---- DATA EXTRACTS

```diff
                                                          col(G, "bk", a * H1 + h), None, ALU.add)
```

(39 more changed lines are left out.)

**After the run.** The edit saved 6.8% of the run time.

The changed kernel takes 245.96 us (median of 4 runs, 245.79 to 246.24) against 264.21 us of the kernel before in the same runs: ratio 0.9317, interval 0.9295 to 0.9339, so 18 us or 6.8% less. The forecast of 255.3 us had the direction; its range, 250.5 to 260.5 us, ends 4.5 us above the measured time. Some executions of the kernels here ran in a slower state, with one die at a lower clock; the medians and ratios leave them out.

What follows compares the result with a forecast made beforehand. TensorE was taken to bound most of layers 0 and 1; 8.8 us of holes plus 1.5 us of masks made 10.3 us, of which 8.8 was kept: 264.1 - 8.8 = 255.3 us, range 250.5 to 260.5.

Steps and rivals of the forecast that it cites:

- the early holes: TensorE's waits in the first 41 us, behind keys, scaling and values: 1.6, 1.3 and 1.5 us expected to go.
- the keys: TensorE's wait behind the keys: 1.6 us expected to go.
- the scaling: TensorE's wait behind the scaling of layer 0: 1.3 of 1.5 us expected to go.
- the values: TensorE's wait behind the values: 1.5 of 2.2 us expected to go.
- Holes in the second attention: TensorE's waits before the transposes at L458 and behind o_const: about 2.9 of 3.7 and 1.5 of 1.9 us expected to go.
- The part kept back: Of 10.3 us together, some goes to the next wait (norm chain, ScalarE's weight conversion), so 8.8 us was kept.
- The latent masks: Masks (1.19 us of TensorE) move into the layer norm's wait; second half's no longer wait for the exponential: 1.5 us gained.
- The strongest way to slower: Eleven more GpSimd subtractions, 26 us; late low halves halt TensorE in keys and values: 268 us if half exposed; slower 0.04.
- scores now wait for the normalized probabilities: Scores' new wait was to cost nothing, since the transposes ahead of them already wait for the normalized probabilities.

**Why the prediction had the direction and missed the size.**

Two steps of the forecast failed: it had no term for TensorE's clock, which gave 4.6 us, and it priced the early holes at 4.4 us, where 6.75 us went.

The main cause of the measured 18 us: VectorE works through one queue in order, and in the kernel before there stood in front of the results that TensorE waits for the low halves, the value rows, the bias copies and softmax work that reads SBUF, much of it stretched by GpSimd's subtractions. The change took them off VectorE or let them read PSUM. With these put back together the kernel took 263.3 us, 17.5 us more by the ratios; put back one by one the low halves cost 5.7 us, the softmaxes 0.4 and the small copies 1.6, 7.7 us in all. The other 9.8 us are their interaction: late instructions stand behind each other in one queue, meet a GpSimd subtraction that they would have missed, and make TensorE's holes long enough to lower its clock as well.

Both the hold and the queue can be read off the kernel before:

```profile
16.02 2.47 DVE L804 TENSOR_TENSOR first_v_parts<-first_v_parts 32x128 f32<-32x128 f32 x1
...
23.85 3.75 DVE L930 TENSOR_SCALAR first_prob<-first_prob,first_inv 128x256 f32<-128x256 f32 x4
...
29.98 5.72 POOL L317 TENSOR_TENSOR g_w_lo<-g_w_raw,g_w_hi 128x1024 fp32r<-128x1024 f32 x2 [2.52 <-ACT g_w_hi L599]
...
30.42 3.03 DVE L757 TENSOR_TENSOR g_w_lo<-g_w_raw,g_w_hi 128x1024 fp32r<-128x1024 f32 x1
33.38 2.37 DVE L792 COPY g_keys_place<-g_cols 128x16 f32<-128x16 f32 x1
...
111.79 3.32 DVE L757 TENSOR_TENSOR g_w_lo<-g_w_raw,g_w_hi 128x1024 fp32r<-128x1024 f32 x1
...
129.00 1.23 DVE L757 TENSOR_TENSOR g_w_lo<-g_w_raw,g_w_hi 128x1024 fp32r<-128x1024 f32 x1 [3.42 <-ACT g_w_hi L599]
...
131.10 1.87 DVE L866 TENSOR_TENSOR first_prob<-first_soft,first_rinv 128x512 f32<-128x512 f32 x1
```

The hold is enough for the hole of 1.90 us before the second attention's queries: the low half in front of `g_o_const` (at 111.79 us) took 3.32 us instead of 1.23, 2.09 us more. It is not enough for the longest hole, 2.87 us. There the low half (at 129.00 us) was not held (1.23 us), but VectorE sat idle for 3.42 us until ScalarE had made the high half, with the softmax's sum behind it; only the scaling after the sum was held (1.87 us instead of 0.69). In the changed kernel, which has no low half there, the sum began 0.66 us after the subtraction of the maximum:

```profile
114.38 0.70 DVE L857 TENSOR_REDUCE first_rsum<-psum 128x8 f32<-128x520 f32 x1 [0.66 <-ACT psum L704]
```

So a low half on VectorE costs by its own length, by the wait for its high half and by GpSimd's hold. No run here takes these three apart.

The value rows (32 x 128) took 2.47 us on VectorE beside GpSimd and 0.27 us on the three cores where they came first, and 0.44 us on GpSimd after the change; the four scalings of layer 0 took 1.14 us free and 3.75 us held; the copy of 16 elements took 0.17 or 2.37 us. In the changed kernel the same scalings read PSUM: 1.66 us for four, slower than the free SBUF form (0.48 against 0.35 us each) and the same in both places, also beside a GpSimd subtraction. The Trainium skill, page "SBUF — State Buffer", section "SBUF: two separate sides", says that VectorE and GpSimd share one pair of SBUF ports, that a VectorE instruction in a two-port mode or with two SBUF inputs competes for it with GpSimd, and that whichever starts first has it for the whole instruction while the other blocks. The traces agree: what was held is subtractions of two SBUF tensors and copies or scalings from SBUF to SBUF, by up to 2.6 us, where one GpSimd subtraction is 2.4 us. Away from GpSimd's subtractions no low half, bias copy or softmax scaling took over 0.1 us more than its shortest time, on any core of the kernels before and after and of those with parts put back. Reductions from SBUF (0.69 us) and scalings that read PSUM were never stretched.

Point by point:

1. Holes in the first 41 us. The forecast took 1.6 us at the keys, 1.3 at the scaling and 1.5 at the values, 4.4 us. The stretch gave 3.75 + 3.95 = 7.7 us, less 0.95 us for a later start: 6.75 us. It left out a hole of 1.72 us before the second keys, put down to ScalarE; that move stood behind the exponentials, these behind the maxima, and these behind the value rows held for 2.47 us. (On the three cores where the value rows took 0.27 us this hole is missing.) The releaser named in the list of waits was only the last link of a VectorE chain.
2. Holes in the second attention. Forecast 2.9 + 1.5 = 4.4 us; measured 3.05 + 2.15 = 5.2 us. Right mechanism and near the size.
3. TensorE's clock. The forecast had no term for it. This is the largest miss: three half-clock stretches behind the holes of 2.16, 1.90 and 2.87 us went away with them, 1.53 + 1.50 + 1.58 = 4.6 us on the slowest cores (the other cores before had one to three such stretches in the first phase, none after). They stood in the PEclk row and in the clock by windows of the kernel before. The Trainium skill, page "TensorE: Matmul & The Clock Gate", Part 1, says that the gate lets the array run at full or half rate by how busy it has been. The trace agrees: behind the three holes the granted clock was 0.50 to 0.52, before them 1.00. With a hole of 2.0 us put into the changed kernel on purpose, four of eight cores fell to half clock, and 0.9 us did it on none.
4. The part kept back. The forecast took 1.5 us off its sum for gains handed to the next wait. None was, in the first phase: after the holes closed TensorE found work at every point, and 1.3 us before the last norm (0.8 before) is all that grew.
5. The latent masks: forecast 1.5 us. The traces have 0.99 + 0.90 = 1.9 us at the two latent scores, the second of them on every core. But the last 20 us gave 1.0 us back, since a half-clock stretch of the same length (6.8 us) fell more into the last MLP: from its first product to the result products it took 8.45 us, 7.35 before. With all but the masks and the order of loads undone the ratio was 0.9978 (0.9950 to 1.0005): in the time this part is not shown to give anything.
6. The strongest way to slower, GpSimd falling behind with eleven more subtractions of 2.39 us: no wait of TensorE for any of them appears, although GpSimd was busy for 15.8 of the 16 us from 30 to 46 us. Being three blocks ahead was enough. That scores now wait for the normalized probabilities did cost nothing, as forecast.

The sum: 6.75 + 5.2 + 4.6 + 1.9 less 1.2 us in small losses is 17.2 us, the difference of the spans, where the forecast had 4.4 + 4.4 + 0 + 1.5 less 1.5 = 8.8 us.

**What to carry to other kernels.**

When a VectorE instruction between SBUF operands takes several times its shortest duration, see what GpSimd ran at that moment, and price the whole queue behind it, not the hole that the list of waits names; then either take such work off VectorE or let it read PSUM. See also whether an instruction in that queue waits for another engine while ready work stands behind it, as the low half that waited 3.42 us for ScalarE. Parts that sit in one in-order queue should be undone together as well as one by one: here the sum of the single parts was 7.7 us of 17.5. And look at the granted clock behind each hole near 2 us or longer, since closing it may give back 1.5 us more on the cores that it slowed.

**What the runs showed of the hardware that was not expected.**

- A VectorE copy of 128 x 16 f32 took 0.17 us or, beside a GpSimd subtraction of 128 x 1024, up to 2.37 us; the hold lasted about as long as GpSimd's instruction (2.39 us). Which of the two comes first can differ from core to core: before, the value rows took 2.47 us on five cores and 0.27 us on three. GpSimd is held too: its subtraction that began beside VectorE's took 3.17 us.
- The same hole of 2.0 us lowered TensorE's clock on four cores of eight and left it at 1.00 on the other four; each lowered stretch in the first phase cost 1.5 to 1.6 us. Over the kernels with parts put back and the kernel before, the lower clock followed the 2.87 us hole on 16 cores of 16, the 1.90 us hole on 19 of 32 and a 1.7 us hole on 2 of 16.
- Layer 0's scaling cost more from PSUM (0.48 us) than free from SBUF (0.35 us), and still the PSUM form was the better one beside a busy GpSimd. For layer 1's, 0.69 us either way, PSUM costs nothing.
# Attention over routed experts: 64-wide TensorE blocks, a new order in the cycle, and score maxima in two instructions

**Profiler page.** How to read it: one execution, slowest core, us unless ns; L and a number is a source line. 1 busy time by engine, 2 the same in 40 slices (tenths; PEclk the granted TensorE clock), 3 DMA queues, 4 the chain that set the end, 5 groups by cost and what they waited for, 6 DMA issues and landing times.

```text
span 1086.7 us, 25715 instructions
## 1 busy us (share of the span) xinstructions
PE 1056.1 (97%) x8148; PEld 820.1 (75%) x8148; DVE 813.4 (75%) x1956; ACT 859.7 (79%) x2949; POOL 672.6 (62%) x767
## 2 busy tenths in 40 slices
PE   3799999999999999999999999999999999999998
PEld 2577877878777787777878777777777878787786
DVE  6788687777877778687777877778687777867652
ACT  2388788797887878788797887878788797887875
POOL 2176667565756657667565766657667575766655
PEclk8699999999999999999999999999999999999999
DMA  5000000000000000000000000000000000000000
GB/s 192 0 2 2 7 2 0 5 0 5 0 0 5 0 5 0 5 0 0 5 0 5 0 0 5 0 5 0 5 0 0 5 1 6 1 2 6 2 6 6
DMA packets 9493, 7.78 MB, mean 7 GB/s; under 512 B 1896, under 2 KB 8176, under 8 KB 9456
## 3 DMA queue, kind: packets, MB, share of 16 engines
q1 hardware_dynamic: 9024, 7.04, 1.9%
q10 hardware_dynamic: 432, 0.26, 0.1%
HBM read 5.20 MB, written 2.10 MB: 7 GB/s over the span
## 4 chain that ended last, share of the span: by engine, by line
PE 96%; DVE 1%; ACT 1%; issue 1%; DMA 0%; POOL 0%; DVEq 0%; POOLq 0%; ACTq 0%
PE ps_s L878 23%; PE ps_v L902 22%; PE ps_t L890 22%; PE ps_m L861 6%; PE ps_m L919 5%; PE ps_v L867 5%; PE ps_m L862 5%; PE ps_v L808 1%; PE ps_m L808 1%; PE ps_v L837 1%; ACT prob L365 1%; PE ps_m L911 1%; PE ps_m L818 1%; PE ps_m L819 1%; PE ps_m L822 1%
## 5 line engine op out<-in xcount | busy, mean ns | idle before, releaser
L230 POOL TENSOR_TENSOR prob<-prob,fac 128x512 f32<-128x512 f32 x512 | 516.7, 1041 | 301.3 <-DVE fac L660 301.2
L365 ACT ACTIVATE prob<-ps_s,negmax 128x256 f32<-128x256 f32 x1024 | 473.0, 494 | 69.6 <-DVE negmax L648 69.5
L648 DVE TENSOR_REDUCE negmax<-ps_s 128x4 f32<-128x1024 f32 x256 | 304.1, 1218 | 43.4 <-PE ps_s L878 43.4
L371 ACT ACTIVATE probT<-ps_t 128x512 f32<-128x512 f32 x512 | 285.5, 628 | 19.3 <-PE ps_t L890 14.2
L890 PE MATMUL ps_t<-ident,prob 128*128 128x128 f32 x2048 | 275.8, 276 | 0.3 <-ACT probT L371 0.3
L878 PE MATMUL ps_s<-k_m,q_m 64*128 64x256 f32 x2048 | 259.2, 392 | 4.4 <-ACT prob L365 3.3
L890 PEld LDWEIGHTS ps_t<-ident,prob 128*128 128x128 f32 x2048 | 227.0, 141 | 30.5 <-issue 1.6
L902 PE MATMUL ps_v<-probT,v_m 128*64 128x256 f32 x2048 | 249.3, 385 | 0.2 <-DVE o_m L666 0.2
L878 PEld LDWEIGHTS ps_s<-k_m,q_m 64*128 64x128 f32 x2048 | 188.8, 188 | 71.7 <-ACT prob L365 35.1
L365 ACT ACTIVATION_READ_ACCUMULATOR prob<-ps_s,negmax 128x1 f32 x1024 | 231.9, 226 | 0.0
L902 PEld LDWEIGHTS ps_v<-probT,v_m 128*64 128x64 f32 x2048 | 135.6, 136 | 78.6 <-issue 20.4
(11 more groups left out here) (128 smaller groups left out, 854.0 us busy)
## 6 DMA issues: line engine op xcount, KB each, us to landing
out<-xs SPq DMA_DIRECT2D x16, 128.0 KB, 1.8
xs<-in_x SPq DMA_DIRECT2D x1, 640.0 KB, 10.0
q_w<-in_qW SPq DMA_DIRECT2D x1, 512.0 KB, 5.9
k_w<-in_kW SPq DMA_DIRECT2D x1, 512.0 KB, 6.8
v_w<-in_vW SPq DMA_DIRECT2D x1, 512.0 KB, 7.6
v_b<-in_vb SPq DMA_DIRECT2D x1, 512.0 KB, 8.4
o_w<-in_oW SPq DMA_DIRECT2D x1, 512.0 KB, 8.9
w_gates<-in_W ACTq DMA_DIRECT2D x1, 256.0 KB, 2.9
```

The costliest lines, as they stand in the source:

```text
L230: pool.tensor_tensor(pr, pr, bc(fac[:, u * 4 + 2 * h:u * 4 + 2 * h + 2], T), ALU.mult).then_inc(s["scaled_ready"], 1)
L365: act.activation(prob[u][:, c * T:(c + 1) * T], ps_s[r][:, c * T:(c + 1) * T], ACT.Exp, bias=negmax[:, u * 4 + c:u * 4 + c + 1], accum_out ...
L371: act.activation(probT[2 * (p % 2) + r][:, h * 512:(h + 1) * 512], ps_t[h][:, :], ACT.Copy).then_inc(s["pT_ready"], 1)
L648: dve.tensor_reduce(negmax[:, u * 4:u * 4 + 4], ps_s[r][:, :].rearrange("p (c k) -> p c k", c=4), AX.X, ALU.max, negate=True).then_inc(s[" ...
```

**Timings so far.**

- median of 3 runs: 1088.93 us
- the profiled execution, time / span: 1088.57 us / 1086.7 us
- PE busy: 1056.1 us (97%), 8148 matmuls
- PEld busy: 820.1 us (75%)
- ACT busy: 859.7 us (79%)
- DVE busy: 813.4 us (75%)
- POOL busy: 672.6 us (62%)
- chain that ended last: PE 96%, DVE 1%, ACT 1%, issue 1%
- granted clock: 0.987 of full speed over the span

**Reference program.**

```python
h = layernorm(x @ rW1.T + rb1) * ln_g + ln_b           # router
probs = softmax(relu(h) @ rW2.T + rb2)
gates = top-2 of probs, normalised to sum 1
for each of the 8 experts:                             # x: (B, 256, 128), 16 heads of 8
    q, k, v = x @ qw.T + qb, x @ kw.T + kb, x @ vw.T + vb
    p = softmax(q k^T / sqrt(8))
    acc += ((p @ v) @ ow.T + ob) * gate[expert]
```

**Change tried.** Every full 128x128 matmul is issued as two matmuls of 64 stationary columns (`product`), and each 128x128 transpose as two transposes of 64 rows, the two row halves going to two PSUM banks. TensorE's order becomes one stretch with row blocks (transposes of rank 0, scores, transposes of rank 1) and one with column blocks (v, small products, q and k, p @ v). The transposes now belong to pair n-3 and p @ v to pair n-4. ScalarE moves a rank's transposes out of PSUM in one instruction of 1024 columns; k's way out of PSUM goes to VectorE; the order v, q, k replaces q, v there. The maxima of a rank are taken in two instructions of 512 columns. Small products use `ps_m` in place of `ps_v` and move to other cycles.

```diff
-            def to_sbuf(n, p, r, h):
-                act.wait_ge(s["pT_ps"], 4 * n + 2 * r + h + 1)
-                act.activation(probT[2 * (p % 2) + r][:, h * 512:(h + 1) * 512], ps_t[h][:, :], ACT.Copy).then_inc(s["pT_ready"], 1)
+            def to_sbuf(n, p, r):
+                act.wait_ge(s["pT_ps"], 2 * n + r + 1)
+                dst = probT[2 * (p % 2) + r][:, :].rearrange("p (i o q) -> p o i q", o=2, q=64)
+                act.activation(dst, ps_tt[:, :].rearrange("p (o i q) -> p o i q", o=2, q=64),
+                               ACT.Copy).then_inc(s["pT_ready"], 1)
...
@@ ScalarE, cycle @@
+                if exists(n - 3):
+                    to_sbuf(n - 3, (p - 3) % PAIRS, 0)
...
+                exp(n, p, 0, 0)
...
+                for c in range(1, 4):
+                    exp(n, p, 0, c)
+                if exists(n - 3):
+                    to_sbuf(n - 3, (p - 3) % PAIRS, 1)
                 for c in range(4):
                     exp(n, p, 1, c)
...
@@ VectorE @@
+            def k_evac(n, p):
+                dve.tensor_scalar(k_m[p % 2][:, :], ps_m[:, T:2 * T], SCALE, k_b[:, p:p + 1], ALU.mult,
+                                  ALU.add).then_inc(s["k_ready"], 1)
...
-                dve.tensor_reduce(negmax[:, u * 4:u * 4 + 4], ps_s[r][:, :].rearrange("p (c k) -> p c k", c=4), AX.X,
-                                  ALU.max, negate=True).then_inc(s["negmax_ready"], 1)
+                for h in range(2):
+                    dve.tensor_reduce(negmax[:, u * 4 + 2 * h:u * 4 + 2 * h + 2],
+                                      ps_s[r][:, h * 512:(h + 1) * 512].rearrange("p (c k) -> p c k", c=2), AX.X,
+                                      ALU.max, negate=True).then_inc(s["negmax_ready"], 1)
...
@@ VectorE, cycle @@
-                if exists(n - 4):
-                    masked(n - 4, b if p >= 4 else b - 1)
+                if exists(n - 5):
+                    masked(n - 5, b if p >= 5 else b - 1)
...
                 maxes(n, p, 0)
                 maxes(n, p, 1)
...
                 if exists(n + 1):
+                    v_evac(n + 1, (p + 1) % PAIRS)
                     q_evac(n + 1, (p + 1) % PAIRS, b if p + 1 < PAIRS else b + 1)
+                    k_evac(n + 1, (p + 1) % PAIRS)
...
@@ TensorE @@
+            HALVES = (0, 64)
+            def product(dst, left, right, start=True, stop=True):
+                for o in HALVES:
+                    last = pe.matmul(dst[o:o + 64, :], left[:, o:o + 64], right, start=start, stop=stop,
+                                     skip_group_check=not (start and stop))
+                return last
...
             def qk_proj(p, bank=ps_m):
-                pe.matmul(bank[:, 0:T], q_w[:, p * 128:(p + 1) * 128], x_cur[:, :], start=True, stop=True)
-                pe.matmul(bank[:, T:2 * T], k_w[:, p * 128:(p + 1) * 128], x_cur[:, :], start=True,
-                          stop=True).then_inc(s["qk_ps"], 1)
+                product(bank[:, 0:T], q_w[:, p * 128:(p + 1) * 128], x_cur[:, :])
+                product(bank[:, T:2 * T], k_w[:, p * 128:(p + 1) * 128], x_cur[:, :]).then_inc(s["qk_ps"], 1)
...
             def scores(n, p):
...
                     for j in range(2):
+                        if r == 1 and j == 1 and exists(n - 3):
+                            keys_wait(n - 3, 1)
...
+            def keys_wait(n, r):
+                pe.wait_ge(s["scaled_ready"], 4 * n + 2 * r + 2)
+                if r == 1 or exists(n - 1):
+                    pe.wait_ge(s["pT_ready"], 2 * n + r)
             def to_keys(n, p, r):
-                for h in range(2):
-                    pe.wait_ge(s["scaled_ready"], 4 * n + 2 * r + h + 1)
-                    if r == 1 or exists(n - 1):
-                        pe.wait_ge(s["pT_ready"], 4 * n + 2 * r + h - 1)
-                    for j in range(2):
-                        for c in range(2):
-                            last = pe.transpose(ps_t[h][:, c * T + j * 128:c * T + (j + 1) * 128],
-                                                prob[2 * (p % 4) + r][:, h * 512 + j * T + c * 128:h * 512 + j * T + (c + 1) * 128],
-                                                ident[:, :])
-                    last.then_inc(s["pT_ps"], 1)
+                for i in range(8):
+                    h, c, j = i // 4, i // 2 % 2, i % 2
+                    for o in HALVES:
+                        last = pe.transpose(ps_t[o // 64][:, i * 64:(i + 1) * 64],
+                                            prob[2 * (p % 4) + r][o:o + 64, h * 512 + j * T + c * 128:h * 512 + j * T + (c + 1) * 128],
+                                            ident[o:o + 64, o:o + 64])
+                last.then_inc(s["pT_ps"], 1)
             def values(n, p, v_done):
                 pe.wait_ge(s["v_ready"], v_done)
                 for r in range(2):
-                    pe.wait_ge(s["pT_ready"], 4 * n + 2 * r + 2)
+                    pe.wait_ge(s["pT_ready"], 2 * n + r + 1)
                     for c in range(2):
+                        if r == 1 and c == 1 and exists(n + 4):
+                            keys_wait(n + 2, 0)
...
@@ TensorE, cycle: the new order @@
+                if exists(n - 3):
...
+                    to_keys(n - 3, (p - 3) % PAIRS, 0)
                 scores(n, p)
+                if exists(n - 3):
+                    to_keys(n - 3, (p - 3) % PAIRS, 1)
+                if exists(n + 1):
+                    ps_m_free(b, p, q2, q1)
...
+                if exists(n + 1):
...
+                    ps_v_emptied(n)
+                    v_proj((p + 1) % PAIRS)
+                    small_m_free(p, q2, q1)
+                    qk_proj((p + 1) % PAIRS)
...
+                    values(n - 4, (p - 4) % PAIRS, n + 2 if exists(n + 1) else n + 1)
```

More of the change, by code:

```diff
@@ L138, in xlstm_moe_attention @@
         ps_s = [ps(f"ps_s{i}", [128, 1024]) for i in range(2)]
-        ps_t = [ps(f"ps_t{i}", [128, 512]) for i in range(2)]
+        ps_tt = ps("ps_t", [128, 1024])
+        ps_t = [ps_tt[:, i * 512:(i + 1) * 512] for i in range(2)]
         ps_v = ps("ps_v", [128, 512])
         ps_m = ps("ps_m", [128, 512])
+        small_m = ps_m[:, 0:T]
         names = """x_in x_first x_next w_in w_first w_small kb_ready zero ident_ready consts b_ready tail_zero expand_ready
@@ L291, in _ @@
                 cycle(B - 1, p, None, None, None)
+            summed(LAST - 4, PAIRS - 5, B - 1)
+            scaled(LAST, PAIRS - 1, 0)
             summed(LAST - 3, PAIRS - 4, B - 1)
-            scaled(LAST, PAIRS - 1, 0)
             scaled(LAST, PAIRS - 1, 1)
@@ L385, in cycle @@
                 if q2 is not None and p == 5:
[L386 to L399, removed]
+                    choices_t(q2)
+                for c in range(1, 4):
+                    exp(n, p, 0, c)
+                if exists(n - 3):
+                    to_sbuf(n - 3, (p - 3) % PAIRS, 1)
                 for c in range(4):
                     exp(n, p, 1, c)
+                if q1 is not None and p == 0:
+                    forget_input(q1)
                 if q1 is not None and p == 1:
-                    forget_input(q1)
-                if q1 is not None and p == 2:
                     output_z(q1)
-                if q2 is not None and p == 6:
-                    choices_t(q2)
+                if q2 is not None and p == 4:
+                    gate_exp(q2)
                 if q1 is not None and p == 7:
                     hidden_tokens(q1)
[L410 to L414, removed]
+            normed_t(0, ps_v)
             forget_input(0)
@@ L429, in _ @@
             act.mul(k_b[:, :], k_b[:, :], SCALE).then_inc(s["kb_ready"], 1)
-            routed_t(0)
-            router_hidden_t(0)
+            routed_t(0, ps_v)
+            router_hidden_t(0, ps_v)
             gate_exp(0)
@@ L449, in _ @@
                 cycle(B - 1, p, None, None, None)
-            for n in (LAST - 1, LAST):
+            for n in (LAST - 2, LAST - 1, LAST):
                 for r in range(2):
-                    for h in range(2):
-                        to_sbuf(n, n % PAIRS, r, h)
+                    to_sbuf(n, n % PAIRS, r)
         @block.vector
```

--------

▸ WORK TASK
Copy each line of the data that contains the word "point".

▸ EXERCISE RESULT
Point by point:
4. The part kept back. The forecast took 1.5 us off its sum for gains handed to the next wait. None was, in the first phase: after the holes closed TensorE found work at every point, and 1.3 us before the last norm (0.8 before) is all that grew.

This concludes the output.